By 1603 GMT on Monday, sterling was up 0.2% against the dollar at $1.2695, just below Friday’s $1.27.
“Sterling-dollar remains anchored around the 200-day moving average of $1.2660/65. But it seems that bar the broader weak dollar and positive risk environment, investors currently lack any major catalyst for the pound to move materially above this key level,” said Viraj Patel, FX and global macro strategist at Arkera.
“We could see the pound tread water around these levels in absence of any further positive catalysts and investors take stock of what will happen next in broader markets - especially ahead of the Fed meeting later this week. However, with Brexit headwinds also coming to the forefront of investors - the risks are mildly tilted to the downside for the pound this week.”

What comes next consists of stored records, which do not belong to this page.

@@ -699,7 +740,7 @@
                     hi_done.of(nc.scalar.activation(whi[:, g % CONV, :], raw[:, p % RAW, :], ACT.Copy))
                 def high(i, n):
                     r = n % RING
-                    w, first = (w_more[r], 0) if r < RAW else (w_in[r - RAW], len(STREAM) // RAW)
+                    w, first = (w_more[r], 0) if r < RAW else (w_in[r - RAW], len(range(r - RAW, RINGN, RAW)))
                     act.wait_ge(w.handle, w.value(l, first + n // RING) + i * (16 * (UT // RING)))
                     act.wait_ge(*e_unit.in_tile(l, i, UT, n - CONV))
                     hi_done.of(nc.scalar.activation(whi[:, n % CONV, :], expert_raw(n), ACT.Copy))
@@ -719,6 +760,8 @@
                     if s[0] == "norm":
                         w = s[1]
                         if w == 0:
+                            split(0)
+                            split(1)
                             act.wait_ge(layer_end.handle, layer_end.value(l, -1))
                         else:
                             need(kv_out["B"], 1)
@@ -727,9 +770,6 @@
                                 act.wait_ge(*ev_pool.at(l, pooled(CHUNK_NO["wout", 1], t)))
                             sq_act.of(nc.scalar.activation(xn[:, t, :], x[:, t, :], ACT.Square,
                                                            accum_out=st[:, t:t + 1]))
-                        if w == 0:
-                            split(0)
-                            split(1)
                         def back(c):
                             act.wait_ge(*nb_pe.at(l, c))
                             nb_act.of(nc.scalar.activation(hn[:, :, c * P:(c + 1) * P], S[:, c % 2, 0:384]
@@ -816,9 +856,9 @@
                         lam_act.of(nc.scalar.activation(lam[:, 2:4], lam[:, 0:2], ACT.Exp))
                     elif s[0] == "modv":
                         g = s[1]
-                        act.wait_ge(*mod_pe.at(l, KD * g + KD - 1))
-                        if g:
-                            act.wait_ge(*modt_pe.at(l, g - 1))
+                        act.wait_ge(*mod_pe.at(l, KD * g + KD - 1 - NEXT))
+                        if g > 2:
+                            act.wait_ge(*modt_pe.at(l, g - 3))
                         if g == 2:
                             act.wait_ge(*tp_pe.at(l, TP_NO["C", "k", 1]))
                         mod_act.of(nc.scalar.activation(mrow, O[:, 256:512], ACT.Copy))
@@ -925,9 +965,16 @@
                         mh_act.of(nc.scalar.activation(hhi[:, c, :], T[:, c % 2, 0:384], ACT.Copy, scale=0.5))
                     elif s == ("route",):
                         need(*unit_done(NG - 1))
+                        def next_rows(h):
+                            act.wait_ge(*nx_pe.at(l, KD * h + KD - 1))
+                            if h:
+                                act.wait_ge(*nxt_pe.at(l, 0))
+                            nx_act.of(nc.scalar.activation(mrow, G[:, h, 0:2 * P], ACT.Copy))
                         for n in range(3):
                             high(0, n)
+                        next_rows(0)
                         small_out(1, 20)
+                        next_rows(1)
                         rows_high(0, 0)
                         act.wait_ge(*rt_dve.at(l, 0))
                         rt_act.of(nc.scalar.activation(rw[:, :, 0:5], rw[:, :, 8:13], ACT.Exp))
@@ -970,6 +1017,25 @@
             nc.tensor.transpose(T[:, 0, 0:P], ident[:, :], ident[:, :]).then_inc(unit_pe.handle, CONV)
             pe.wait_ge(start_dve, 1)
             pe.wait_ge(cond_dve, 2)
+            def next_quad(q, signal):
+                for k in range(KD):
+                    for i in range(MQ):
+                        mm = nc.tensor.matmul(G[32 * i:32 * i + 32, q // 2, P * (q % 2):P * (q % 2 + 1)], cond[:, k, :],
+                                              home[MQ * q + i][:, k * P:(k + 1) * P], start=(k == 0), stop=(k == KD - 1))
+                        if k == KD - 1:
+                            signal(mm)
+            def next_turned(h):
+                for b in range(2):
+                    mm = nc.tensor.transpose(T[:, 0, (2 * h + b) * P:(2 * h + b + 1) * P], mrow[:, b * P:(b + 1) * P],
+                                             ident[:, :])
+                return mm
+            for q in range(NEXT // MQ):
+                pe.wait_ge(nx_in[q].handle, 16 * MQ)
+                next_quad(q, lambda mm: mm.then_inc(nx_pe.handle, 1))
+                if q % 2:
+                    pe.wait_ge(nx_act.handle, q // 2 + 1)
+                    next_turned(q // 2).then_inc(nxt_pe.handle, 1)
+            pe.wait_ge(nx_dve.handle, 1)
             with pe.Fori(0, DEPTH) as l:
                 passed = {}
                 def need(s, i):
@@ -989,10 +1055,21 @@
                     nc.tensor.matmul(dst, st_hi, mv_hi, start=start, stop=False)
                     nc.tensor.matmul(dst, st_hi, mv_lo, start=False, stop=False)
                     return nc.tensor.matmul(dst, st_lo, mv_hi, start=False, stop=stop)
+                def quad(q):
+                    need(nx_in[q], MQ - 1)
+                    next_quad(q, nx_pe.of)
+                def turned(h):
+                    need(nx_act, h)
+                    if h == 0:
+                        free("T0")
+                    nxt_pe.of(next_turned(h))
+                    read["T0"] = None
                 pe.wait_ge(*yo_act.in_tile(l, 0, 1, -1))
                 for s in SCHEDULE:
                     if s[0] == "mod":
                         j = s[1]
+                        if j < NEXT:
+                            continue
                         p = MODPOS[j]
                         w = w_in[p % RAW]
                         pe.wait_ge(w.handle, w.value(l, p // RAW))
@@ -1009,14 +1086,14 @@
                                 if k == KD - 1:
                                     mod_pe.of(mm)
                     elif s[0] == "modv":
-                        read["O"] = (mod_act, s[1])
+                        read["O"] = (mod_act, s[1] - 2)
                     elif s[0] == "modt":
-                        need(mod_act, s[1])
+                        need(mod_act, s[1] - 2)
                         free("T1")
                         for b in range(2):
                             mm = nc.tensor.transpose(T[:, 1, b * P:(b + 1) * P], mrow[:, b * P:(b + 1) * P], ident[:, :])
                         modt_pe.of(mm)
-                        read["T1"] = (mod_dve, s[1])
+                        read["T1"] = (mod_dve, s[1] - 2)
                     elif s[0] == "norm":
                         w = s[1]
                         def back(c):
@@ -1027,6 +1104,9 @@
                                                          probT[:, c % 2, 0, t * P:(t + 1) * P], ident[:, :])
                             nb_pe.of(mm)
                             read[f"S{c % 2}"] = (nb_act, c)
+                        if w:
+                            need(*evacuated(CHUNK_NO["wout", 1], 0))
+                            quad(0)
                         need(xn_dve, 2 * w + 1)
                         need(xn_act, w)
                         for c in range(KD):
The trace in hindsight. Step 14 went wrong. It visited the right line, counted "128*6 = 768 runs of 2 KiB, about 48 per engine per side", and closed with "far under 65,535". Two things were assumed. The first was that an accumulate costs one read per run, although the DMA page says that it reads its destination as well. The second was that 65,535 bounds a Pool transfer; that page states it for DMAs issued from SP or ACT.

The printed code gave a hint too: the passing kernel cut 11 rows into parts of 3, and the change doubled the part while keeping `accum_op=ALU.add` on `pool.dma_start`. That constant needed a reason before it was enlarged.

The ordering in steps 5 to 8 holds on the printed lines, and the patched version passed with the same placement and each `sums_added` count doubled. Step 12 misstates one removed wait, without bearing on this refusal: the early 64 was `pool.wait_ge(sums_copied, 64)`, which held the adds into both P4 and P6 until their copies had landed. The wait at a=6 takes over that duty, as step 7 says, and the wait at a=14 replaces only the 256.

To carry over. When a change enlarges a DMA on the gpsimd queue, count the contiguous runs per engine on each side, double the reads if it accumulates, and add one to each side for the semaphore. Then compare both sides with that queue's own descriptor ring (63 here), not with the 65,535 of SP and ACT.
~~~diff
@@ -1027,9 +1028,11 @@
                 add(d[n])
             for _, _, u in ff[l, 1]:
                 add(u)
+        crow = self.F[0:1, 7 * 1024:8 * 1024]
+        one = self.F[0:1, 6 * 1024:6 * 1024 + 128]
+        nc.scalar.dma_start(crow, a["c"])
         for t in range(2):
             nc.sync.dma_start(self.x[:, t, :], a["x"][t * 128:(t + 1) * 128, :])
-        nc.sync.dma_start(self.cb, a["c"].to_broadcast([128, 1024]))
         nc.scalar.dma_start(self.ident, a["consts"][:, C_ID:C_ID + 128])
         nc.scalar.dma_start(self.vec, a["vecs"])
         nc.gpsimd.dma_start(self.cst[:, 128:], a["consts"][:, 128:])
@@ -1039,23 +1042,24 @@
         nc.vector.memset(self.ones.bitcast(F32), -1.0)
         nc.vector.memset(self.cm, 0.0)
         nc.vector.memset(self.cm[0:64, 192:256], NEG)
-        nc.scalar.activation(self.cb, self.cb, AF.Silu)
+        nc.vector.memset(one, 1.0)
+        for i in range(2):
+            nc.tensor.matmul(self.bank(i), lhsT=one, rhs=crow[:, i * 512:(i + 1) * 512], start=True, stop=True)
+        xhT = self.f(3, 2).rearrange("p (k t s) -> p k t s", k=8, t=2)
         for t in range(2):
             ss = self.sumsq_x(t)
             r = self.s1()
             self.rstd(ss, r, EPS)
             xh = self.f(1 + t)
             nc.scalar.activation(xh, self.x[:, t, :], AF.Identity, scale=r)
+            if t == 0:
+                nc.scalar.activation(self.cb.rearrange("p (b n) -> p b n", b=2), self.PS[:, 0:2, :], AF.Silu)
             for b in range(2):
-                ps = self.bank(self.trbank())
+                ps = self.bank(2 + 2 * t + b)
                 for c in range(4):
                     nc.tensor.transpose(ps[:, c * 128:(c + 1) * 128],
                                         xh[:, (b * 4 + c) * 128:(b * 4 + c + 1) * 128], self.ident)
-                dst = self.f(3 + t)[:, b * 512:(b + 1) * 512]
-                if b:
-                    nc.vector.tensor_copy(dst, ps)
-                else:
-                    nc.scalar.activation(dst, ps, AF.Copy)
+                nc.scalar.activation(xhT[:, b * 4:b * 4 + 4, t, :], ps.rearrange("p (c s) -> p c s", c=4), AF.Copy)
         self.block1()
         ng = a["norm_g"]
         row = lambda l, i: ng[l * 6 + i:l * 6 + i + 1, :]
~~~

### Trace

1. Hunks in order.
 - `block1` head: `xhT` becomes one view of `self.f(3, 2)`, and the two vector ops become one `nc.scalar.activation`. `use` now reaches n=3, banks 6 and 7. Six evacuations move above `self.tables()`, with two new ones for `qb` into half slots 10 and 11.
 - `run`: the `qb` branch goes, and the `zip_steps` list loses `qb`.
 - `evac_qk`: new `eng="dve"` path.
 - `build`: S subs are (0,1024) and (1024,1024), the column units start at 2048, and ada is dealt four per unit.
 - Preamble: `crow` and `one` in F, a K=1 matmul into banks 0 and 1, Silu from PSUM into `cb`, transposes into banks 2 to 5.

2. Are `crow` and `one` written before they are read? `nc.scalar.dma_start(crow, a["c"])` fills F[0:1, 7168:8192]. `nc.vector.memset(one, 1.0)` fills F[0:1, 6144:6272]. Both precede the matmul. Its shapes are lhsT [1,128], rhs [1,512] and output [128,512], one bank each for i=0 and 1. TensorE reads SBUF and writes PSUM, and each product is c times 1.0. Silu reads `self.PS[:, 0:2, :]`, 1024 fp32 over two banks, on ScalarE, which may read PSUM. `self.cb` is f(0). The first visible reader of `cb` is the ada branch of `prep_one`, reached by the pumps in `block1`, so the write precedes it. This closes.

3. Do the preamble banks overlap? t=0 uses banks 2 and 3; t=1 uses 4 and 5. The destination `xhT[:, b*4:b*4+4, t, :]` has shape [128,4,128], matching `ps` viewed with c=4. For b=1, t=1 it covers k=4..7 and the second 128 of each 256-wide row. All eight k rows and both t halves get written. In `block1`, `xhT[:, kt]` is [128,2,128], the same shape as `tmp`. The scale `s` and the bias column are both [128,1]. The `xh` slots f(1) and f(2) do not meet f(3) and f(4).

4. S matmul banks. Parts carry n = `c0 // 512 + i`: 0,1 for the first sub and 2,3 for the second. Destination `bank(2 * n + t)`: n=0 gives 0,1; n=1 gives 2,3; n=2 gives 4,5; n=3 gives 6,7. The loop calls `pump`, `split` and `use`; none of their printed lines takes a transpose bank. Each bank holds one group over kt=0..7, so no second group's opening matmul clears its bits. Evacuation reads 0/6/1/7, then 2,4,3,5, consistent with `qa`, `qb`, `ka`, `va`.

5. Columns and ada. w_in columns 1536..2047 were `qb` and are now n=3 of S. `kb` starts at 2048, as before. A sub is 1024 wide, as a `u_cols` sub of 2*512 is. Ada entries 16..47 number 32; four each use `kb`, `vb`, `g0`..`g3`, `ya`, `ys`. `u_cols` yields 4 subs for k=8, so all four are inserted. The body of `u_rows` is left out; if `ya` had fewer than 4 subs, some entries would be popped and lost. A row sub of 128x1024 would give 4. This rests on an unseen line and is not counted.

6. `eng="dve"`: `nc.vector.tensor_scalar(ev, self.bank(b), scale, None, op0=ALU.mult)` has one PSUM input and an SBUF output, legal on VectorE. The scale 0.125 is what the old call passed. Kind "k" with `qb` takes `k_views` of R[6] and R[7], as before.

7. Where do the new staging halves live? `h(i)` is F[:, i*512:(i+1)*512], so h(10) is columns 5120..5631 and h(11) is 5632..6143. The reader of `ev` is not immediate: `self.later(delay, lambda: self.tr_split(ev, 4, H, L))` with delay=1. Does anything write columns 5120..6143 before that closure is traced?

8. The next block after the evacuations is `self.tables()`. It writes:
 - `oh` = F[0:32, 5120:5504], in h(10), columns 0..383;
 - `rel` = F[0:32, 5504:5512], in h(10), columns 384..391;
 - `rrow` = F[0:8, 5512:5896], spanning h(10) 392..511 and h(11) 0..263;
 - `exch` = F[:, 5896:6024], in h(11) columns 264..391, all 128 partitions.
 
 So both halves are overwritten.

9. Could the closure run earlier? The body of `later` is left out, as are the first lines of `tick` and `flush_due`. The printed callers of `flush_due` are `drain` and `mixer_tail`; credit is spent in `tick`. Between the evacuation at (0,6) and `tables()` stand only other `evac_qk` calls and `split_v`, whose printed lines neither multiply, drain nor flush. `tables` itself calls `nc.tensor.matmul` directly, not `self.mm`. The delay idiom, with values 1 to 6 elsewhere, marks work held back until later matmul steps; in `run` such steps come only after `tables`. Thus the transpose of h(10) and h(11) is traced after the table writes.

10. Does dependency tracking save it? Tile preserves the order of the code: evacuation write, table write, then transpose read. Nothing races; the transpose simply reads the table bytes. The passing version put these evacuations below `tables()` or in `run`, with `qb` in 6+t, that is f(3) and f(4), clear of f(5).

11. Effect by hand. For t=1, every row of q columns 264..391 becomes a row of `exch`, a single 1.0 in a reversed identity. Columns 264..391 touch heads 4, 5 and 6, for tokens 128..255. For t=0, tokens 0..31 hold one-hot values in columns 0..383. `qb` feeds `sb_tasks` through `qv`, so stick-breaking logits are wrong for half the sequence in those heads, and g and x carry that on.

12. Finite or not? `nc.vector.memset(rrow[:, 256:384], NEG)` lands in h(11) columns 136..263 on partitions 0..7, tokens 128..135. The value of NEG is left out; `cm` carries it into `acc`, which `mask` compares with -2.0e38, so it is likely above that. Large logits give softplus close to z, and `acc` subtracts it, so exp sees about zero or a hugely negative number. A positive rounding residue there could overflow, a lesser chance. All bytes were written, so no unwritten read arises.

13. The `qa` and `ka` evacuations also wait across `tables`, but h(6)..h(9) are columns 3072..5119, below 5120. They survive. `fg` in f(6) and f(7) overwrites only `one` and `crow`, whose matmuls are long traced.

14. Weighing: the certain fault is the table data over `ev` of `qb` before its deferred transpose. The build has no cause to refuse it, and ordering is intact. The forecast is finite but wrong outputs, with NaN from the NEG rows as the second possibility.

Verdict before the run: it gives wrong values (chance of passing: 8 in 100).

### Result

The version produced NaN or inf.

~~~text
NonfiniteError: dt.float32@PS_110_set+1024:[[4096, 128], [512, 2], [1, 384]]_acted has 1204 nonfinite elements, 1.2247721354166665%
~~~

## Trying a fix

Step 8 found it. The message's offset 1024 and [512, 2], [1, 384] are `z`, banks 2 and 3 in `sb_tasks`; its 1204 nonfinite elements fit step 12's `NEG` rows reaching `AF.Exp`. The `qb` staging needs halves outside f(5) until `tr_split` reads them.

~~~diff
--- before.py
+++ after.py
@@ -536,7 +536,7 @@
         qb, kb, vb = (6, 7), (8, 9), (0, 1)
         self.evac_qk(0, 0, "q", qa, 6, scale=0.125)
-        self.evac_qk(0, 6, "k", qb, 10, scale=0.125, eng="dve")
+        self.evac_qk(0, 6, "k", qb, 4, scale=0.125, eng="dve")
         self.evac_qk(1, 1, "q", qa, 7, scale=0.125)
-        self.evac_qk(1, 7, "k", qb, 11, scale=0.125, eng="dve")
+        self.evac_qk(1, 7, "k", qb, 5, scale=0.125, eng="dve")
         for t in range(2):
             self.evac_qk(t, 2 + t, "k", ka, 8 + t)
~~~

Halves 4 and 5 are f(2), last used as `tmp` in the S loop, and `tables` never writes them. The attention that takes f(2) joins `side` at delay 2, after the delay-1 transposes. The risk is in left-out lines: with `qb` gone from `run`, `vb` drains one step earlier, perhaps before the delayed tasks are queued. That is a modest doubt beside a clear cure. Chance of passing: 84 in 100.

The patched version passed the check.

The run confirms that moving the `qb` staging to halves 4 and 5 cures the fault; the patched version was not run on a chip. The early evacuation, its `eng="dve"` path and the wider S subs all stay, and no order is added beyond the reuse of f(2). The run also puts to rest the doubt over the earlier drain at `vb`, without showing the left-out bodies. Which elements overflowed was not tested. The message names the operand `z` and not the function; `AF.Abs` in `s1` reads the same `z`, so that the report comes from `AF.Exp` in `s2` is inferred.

Against the euro, the pound gained 0.1% to trade at 88.99 pence.
Johnson is willing to accept EU tariffs on some UK goods in an attempt to win a trade deal and break the deadlock in talks with the EU, the Daily Mail reported. Britain’s chief negotiator, David Frost, had made a new offer, the newspaper said, citing sources.
According to the offer, the UK would accept tariffs on a small number of goods in return for the EU’s dropping its demand that Britain continue to follow EU rules.
“I think that it is useful to look at sterling versus the euro since it takes out the story of USD weakness,” said Jane Foley, head of FX strategy at Rabobank in London.
“Ignoring the volatility in the latter part of March, we see a pound that is much weaker than at the start of the year. There is a little EUR strength in the cross in the last few weeks, but Brexit-related uncertainty has been weighing on the pound.”
Speculators increased their net short position on sterling in the week to last Tuesday, CFTC data showed on Friday.